Eu confesso que ao redor do que muitos consideram o primeiro fracasso do técnico hispano -brasileiro à frente dos Palancas Negras, desta feita, na Taça Cosafa pouco tenho a dizer. Para mim é mais um treinador para remediar, porque a nossa selecção há muito tempo voltou aos fracassos que protagonizava, até antes do técnico Oliveira Gonçalves tê-la nas mãos. Os que o seguiram, diga-se, não o superaram ainda nos feitos e não vai acontecer tão cedo.

Já parece um \"filme de terror\" de longa metragem estar anos a fio a assistir ao paupérrimo desempenho da selecção, que na verdade é a nossa selecção, essa selecção de um país (Angola) que já içou a bandeira num Mundial, mas hoje, tristemente, a soçobrar diante de selecções de pequena monta como se viu agora na COSAFA, e que a meu ver, não vai melhorar no CHAN e no CAN que vêm a seguir.

Certa vez, em 2008, deixem-me lembrar isto, quando o estimado professor Oliveira Gonçalves embarcava para Portugal em estágio, que ia levar a selecção para a Taça das Nações de África, que disputaria no Ghana, disse o seguinte: “Apesar de termos iniciado já a pagar a dívida com as participações nos dois últimos campeonatos africanos e no Mundial da Alemanha, ainda assim, julgo que resta muito por fazer”.

Oliveira Gonçalves teve razão, porque deste então até agora, o muito que tinha de se fazer para termos uma selecção capaz, quase vê-se....nada! Quase que não se vislumbra mesmo a obra, só fracassos atrás de fracassos e é por isso que quero ver também aonde vai chegar Beto Bianchi.Portanto, no seguimento de mais este fracasso de Angola na Taça Cosafa, as reacções foram várias outra vez e suscitam acalorados \"debates\" no \"inner circle\" do nosso futebol.

O objectivo de tudo, como se diz na gíria,é colocar em pratos limpos o que mais uma vez ditou o fracasso; se foram razões técnicas, desportivas, se logísticas, organizativas ou disciplinares, se, enfim, por falta de mando!

Cada um de nós - jornalistas, técnicos, dirigentes, adeptos - debitou a sua opinião. Os culpados de tudo, preferem tecer justificações aos ziguezagues, evitam admitir abertamente o fracasso.

Muitos, quando vencem eleições ficam sob o apertado certo da vigilância dos vencidos, um pouco como se passa na alta política: quem perde eleições gerais remete-se à oposição. Acompanha e anota os erros de governação para atacar na hora certa. No momento actual, os dedos estão apontados para a equipa da Federação, liderada por Artur Almeida?

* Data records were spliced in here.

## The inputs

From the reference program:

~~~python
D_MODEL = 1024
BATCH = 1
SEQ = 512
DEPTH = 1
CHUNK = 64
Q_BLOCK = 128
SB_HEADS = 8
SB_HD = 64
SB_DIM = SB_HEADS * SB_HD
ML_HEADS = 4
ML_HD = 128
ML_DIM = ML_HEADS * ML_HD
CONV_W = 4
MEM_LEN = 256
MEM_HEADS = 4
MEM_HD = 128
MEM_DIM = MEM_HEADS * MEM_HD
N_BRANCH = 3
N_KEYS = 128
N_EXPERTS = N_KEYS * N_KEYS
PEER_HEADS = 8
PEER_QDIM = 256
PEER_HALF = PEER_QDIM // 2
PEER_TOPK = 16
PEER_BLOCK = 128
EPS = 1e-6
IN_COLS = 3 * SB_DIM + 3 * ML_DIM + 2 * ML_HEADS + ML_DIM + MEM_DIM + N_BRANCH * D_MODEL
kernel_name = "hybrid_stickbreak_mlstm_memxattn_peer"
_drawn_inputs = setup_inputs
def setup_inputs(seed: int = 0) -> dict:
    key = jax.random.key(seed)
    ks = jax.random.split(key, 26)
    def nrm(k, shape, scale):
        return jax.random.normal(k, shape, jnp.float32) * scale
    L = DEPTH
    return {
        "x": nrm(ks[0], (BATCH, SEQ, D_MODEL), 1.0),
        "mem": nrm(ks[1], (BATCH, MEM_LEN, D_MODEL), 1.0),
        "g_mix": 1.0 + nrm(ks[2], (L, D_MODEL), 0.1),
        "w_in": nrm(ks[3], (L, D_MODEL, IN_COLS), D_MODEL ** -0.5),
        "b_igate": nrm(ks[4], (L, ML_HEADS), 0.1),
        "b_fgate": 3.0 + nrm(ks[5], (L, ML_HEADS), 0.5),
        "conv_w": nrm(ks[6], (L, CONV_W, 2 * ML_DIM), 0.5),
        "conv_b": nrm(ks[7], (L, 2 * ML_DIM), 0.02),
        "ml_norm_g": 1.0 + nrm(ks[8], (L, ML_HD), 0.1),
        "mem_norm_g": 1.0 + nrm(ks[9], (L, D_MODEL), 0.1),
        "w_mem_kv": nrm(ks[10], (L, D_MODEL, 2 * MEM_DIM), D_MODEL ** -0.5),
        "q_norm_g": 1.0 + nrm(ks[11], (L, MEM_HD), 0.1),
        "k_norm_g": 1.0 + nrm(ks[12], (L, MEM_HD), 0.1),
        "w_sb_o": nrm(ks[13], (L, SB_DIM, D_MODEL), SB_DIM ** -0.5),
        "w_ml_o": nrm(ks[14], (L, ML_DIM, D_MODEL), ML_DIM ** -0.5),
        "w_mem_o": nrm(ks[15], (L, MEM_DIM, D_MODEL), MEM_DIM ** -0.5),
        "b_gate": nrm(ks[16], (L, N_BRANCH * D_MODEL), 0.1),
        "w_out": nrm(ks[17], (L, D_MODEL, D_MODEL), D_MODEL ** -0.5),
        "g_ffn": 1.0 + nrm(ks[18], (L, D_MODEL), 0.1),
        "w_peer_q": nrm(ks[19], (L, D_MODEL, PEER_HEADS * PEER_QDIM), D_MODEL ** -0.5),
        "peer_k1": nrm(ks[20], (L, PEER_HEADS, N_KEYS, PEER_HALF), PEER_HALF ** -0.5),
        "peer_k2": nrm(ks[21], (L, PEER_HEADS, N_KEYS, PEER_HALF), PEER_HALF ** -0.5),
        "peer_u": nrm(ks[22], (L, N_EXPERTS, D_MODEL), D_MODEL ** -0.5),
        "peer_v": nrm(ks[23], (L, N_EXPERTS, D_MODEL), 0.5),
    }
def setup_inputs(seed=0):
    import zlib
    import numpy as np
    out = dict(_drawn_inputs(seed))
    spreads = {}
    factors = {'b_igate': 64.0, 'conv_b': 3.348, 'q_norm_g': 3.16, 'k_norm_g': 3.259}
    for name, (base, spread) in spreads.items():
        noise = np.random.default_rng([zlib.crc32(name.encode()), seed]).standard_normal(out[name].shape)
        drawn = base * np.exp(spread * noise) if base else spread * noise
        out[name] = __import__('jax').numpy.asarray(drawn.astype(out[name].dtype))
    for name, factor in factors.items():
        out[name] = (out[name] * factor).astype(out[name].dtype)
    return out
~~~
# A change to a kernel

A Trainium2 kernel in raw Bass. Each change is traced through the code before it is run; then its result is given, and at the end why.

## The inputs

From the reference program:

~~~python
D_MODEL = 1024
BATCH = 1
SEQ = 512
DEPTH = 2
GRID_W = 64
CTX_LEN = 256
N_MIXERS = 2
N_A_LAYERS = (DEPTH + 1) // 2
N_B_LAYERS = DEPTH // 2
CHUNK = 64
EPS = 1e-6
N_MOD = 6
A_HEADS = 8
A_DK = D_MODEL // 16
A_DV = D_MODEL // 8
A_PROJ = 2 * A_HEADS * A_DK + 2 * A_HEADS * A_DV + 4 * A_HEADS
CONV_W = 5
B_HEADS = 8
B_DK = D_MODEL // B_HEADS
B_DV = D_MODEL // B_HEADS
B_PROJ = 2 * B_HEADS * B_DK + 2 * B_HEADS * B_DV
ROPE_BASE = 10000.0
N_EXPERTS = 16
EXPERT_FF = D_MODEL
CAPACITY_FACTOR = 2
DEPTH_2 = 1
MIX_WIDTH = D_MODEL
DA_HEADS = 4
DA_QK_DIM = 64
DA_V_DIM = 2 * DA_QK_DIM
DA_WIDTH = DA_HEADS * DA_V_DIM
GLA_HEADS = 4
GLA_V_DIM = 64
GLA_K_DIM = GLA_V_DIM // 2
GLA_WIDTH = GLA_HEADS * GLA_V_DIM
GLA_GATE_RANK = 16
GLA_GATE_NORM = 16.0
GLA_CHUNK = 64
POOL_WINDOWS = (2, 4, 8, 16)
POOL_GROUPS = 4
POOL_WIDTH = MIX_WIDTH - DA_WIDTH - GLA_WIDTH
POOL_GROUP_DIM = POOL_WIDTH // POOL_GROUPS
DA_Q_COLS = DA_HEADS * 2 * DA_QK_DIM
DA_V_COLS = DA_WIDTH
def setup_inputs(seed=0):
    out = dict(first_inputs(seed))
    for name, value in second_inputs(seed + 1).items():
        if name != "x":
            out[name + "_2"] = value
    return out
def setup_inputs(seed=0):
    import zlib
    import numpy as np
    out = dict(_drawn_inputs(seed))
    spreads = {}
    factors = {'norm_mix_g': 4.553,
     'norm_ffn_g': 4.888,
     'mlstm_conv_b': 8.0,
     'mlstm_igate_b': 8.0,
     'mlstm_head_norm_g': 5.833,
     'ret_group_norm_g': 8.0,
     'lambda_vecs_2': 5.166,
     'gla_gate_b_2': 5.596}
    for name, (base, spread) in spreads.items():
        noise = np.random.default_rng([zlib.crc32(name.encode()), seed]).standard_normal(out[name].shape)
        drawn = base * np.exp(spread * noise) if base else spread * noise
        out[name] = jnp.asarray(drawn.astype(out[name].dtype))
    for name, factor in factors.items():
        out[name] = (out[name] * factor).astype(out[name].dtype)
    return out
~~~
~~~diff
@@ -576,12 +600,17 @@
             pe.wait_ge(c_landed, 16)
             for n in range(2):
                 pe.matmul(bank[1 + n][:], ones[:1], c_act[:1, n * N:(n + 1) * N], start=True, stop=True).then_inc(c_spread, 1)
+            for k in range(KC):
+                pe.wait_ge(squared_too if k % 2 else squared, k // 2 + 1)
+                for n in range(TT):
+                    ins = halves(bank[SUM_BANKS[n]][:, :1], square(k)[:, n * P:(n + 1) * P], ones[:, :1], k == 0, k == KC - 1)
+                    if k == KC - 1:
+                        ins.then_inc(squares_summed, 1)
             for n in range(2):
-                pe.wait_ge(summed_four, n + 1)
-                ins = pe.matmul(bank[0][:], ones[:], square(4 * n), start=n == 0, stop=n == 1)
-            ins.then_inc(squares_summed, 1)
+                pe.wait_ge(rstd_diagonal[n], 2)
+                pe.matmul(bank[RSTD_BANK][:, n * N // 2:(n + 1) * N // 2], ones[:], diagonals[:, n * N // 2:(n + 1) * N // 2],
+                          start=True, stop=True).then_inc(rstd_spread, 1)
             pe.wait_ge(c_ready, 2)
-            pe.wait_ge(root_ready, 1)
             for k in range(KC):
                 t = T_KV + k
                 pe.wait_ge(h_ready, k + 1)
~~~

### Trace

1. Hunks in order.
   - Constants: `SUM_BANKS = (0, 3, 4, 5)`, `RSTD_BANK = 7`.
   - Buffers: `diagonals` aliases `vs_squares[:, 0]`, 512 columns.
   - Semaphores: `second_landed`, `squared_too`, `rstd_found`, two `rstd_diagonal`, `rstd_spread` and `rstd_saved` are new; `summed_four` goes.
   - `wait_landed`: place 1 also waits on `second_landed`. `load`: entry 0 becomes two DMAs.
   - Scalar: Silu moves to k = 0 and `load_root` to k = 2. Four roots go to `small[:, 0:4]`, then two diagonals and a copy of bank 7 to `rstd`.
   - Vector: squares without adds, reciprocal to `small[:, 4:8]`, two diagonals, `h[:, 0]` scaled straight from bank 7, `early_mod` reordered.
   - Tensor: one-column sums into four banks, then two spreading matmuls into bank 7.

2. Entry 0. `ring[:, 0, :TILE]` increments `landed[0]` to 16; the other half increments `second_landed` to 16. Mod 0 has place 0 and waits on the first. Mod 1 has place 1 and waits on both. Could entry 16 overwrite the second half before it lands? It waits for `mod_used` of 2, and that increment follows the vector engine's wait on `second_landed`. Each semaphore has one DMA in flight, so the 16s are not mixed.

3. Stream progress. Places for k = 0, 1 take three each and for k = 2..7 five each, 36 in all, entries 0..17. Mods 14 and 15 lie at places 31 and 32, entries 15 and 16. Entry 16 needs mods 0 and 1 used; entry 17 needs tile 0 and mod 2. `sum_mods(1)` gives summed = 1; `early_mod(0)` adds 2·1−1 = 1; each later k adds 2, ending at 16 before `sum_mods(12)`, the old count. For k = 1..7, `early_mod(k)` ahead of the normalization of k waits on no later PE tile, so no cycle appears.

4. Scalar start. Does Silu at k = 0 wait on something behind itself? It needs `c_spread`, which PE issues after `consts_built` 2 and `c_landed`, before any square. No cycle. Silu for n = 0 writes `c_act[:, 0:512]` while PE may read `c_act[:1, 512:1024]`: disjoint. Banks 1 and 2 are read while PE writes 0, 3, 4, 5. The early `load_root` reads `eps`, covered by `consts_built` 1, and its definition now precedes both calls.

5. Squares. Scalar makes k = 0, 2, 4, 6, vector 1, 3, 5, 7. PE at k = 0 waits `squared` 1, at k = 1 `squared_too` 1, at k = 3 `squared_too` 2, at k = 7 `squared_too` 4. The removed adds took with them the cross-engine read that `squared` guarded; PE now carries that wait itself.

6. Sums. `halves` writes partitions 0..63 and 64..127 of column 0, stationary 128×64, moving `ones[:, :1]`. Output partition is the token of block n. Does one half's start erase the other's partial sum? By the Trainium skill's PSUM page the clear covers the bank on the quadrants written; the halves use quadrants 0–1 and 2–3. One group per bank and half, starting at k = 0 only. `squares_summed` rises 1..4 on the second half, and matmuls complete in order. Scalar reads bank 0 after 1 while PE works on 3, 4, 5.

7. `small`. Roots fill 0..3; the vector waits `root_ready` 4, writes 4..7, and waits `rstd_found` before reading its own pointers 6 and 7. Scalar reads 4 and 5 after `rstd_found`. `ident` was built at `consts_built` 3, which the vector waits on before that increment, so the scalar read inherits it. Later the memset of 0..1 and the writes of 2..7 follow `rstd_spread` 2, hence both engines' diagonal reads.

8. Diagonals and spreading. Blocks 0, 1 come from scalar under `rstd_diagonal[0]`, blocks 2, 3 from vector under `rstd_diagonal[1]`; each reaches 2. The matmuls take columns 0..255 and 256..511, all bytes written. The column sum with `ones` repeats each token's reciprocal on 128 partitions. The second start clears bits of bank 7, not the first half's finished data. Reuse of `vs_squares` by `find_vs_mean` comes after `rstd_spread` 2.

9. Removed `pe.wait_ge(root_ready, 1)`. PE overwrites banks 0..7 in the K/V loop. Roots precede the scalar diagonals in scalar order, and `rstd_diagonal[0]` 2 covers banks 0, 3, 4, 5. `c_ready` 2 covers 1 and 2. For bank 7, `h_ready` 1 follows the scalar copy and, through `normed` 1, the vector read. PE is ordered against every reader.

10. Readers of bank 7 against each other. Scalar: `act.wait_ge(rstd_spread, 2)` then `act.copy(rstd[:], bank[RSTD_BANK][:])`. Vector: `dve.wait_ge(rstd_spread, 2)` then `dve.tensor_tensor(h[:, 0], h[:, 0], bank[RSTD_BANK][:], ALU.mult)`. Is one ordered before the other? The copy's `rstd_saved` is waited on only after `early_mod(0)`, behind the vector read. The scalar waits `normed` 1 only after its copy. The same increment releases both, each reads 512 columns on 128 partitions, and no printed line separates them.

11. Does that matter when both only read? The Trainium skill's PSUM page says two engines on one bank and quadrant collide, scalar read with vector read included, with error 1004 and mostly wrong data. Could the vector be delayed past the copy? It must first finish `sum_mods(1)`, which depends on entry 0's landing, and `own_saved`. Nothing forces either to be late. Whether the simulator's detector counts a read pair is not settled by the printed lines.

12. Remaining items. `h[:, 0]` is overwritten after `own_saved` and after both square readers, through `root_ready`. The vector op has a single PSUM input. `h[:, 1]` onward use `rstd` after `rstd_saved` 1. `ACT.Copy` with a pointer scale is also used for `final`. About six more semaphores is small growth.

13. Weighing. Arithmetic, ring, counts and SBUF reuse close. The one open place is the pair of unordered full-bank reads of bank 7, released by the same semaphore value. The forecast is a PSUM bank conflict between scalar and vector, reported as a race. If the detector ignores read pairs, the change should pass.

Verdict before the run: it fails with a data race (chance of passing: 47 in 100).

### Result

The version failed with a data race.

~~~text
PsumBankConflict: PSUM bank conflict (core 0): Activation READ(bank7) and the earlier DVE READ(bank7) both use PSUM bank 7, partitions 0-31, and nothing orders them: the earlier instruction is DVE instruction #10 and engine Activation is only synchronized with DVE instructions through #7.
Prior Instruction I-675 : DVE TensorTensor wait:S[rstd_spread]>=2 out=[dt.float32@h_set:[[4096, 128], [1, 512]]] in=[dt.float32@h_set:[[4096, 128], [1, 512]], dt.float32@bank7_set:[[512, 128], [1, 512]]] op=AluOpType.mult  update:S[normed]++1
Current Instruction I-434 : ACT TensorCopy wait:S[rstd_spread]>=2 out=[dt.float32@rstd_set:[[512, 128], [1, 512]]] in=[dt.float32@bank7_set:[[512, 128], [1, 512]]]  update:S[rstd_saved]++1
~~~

Não sei se Artur Almeida é gestor avesso às boas sugestões; se faz ouvidos de mercador. Mas está a sua gestão a ser contestada, no bom sentido, por figuras que trabalharam no ABC do nosso futebol nacional; figuras que conhecem o ADN do futebol angolano e é na verdade uma oportunidade para Artur Almeida reflectir.

Por tudo isto, o que se espera é que os Palancas Negras beneficiem de muitos apoios. Como por exemplo jogos particulares, sobretudo, os da data FIFA, para consistência, altos padrões de competitividade, e deixar de lado os fracassos.

Já estiveram à frente dos Palancas mais de 30 treinadores. Beto Bianchi é mais um. Se falhar em todas as missões, não arca com as culpas porque sabemos todos como foi chamado a estar no comanda. Quem não sabe?